McCoy could see it was marked 'high priority' even from his seat on Daniel's couch. With Sorel and S'ad still under suspicion, at least of being used as accomplices, Corrigan still stayed one of the few people it was safe to be around. "What is it?"

The look in the other man's eyes could only be called stunned. "It's from R'vik.
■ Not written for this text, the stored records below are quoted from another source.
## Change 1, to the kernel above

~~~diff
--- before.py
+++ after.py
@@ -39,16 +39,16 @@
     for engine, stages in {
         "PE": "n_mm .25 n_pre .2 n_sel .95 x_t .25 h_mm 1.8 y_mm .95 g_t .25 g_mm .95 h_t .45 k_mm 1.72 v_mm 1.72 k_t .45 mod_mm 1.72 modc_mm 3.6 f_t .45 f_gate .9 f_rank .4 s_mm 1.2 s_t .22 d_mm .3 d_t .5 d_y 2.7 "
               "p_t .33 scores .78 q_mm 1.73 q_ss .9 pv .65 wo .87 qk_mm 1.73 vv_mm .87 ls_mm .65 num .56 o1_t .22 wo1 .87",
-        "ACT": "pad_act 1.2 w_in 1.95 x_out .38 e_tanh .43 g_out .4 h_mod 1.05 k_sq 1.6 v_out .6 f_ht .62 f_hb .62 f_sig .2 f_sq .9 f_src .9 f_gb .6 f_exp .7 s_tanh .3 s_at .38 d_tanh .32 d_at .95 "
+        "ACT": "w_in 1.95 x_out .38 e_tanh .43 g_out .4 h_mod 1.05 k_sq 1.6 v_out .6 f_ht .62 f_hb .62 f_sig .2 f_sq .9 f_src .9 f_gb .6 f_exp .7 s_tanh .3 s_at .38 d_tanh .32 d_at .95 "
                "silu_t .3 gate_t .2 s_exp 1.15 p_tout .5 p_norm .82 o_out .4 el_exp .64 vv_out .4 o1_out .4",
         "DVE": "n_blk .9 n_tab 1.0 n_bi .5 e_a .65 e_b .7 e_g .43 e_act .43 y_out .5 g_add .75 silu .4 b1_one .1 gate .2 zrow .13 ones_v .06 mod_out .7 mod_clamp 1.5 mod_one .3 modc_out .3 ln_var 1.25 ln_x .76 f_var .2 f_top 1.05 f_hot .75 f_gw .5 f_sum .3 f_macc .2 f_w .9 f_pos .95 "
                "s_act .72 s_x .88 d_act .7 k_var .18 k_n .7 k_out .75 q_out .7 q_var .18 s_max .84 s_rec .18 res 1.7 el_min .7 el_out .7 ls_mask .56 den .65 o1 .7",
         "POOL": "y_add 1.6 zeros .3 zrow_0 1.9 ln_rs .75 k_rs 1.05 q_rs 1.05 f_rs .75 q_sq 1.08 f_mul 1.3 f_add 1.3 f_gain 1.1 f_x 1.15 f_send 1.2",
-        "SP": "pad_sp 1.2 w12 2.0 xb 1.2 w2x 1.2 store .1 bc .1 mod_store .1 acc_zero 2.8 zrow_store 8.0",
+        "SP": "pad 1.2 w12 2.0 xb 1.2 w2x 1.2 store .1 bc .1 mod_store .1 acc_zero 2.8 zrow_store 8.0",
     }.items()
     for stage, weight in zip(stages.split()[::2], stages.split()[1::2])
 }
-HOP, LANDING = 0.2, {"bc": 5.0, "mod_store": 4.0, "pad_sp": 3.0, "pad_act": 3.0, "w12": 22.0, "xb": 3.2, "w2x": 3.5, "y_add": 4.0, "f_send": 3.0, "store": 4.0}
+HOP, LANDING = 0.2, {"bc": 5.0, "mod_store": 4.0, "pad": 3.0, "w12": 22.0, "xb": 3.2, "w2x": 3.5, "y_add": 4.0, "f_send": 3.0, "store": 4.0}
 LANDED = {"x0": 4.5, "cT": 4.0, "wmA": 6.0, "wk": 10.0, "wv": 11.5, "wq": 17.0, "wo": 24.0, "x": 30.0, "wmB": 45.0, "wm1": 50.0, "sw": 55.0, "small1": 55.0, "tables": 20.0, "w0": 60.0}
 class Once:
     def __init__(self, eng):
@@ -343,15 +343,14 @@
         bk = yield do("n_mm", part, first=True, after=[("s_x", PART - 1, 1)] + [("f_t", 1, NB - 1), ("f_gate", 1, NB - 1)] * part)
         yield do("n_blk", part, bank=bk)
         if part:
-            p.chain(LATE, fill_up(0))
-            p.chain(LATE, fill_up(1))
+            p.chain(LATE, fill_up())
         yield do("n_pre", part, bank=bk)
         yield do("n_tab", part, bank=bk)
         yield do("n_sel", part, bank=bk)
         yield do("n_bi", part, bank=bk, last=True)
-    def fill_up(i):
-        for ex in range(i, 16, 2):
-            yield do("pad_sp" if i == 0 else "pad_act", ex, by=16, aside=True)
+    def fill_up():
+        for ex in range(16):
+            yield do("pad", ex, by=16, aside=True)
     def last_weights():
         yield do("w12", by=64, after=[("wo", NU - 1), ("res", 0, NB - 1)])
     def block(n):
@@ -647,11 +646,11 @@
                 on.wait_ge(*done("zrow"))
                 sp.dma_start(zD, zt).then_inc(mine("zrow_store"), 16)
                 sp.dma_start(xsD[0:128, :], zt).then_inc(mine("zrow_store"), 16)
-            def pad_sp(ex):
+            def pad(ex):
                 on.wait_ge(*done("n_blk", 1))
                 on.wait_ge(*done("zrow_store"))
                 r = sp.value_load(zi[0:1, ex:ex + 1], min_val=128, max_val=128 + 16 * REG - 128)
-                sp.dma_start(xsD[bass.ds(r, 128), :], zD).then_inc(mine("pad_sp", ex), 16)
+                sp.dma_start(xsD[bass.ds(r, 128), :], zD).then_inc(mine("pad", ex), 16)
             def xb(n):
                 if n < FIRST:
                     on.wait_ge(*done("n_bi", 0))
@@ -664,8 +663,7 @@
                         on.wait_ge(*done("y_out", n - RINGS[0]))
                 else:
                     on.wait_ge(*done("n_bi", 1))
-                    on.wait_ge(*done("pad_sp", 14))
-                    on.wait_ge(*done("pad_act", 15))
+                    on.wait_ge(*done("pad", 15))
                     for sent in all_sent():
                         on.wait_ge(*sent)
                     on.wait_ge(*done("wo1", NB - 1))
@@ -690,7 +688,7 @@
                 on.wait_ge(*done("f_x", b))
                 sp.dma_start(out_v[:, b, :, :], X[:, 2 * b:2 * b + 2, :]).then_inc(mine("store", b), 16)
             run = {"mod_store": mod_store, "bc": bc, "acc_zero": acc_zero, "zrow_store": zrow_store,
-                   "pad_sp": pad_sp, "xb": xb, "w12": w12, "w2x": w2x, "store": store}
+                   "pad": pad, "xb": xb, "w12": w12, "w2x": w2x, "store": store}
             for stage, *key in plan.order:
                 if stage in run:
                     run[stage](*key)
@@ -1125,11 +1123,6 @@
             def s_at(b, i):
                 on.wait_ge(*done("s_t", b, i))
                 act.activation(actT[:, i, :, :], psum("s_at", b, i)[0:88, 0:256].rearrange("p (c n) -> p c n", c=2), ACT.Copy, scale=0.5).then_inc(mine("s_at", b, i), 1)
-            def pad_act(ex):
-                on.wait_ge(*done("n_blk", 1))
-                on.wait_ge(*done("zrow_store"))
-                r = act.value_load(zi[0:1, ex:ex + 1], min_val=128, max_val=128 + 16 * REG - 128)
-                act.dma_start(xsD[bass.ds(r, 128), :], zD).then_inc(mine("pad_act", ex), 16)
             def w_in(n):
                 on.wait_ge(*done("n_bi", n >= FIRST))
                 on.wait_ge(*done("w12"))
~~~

She's the healer who started helping with my caseload and Sorel's when we got busy with the disease team. It's one of my patients." Corrigan ran to his desk and punched a control. "Sorel! I need you in my office! In fact, I need everybody."

Every ounce of the medical man inside of McCoy came alert. "Is your patient all right?"

"She probably doesn't think so. A mixed couple, she's human and he's not, both spacers, and with the usual trouble having children. She finally was pregnant, and then I got this. Hysterical pregnancy."

McCoy took the padd. "Poor woman. It's a damned shame. I'm guessing they were out on a run and didn't get to a physician early on? I don't see how else she didn't--"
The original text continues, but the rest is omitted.